■ Activity
Among the records, which lines hold the word "lags"? Pick them out.

*** Listed records ***

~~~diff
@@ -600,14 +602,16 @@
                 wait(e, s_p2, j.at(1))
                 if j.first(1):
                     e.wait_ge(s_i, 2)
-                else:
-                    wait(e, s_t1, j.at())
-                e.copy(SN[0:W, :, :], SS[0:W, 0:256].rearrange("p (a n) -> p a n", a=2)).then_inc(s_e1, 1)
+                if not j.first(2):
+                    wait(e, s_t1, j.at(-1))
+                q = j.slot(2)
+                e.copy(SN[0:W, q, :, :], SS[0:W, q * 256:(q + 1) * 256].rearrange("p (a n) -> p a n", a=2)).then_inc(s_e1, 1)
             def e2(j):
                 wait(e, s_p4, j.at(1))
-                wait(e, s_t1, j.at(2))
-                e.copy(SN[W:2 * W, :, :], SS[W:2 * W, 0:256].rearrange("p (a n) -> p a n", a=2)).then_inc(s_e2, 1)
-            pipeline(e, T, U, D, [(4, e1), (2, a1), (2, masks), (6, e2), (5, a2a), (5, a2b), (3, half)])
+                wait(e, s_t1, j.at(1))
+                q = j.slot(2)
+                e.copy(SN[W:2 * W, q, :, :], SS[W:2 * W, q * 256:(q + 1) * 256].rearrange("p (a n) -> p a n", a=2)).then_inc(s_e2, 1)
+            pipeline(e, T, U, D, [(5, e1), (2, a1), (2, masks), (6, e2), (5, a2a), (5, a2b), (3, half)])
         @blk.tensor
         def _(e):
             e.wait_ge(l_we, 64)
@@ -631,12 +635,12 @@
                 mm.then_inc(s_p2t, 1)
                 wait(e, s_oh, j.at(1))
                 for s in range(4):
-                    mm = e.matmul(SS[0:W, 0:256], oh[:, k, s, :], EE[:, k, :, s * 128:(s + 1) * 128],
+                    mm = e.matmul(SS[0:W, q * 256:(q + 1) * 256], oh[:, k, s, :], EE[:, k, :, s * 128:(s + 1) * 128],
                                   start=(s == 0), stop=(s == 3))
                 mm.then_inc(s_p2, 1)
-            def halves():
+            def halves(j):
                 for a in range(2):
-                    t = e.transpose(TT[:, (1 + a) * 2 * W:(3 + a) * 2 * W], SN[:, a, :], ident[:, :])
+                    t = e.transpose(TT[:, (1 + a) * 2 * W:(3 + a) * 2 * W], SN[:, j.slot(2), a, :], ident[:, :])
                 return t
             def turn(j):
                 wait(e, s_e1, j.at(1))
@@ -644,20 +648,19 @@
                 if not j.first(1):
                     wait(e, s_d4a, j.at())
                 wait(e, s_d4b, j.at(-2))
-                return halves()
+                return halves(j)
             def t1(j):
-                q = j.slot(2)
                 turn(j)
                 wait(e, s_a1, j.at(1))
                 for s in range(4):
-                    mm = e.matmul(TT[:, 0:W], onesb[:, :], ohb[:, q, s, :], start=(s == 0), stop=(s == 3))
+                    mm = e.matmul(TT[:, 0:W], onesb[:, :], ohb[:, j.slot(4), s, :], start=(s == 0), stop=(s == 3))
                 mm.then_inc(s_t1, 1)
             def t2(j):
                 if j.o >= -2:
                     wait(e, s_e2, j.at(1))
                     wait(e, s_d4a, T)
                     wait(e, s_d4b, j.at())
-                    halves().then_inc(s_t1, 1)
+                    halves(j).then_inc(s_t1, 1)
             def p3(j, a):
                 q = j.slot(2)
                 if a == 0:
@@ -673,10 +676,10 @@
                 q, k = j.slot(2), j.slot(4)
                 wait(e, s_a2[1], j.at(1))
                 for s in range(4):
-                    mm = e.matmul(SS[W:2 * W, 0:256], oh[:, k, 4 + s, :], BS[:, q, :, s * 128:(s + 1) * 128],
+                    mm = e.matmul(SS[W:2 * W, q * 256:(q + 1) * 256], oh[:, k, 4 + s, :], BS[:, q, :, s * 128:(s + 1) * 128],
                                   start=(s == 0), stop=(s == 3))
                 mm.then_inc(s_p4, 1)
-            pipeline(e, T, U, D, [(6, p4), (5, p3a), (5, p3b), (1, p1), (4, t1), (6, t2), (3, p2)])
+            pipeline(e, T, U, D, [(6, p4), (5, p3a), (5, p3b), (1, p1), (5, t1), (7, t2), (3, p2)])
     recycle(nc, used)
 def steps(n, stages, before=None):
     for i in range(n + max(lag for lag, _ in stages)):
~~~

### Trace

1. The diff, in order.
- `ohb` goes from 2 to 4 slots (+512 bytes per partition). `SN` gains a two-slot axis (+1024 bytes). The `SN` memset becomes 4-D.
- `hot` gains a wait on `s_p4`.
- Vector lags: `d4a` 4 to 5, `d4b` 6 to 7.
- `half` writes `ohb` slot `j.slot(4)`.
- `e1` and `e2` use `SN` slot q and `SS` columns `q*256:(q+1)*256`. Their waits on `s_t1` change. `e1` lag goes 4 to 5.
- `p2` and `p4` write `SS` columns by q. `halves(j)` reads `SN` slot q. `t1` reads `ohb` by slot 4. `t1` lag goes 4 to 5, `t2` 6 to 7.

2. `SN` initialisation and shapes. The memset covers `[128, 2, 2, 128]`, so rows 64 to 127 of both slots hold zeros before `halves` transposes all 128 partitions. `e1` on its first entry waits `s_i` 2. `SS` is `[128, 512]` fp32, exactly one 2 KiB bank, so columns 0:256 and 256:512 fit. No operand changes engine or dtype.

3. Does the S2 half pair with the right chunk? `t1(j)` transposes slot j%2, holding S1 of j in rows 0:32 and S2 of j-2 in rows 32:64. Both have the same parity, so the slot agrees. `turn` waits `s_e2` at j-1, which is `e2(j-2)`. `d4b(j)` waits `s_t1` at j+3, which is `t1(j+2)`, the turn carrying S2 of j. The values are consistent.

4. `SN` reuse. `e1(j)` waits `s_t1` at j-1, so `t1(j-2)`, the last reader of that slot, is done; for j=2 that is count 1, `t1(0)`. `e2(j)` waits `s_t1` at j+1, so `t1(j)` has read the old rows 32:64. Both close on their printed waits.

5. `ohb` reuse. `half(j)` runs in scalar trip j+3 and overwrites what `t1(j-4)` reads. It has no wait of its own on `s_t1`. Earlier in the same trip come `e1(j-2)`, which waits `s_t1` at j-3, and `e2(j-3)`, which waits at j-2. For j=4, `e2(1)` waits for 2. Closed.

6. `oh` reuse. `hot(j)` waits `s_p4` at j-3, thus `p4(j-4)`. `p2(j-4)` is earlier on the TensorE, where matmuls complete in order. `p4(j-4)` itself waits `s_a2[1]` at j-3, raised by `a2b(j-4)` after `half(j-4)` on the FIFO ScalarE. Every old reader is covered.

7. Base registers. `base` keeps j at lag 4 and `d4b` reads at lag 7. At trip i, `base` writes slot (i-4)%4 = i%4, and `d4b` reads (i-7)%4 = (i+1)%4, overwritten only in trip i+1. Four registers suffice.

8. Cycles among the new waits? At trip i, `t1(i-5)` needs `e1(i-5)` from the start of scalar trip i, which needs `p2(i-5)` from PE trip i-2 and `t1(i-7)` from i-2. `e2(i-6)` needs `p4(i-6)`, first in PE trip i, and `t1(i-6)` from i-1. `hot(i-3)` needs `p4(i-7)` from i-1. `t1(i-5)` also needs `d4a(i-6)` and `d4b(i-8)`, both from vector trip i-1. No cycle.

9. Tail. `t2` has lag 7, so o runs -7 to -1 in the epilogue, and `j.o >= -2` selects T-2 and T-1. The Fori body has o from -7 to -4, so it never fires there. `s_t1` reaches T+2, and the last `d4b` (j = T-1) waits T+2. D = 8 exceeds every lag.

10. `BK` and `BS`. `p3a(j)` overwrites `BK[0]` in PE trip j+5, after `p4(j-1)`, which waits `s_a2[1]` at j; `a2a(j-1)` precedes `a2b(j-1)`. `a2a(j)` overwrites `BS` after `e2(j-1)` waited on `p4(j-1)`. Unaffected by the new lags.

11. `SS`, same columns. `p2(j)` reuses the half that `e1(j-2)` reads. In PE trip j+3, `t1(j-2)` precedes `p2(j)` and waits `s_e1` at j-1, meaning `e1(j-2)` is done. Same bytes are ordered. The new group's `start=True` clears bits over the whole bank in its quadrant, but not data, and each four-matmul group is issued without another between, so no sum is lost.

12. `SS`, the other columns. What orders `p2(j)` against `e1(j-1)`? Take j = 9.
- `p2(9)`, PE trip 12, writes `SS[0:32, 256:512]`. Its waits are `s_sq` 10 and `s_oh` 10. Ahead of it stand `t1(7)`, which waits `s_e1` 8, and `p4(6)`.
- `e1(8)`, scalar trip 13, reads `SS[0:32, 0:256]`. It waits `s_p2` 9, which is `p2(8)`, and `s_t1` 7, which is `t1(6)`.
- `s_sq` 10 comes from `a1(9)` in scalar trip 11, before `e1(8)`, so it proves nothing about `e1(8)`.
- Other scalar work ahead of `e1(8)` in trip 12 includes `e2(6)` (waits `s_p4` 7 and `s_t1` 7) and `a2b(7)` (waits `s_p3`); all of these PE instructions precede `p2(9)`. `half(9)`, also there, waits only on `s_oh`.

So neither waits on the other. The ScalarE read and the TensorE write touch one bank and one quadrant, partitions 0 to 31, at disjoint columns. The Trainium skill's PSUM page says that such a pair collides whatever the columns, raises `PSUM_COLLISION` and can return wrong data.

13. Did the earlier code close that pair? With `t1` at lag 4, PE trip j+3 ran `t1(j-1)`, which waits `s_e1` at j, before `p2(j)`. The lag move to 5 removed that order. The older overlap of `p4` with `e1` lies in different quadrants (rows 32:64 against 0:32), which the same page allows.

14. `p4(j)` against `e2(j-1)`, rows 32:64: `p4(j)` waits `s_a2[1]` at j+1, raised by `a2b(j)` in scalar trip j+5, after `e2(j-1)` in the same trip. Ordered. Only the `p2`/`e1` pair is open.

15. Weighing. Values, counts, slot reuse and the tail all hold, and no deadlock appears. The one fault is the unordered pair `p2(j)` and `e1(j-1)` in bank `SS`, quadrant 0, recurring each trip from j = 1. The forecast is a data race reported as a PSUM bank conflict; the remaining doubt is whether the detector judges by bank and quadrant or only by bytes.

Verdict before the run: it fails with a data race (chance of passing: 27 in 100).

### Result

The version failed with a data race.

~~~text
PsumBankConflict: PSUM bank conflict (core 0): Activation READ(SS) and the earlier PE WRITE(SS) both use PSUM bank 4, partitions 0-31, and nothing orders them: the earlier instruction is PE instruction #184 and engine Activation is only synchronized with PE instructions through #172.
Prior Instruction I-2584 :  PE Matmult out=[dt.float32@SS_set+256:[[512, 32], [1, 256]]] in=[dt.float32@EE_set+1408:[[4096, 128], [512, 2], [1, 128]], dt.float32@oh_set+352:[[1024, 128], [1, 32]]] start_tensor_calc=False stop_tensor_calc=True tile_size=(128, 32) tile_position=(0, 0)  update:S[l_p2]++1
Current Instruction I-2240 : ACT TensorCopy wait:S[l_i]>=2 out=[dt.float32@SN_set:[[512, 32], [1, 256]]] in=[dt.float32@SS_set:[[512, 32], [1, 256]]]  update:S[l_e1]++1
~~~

*** End of Listed records ***

■ Exercise solution
- Vector lags: `d4a` 4 to 5, `d4b` 6 to 7.
10. `BK` and `BS`. `p3a(j)` overwrites `BK[0]` in PE trip j+5, after `p4(j-1)`, which waits `s_a2[1]` at j; `a2a(j-1)` precedes `a2b(j-1)`. `a2a(j)` overwrites `BS` after `e2(j-1)` waited on `p4(j-1)`. Unaffected by the new lags.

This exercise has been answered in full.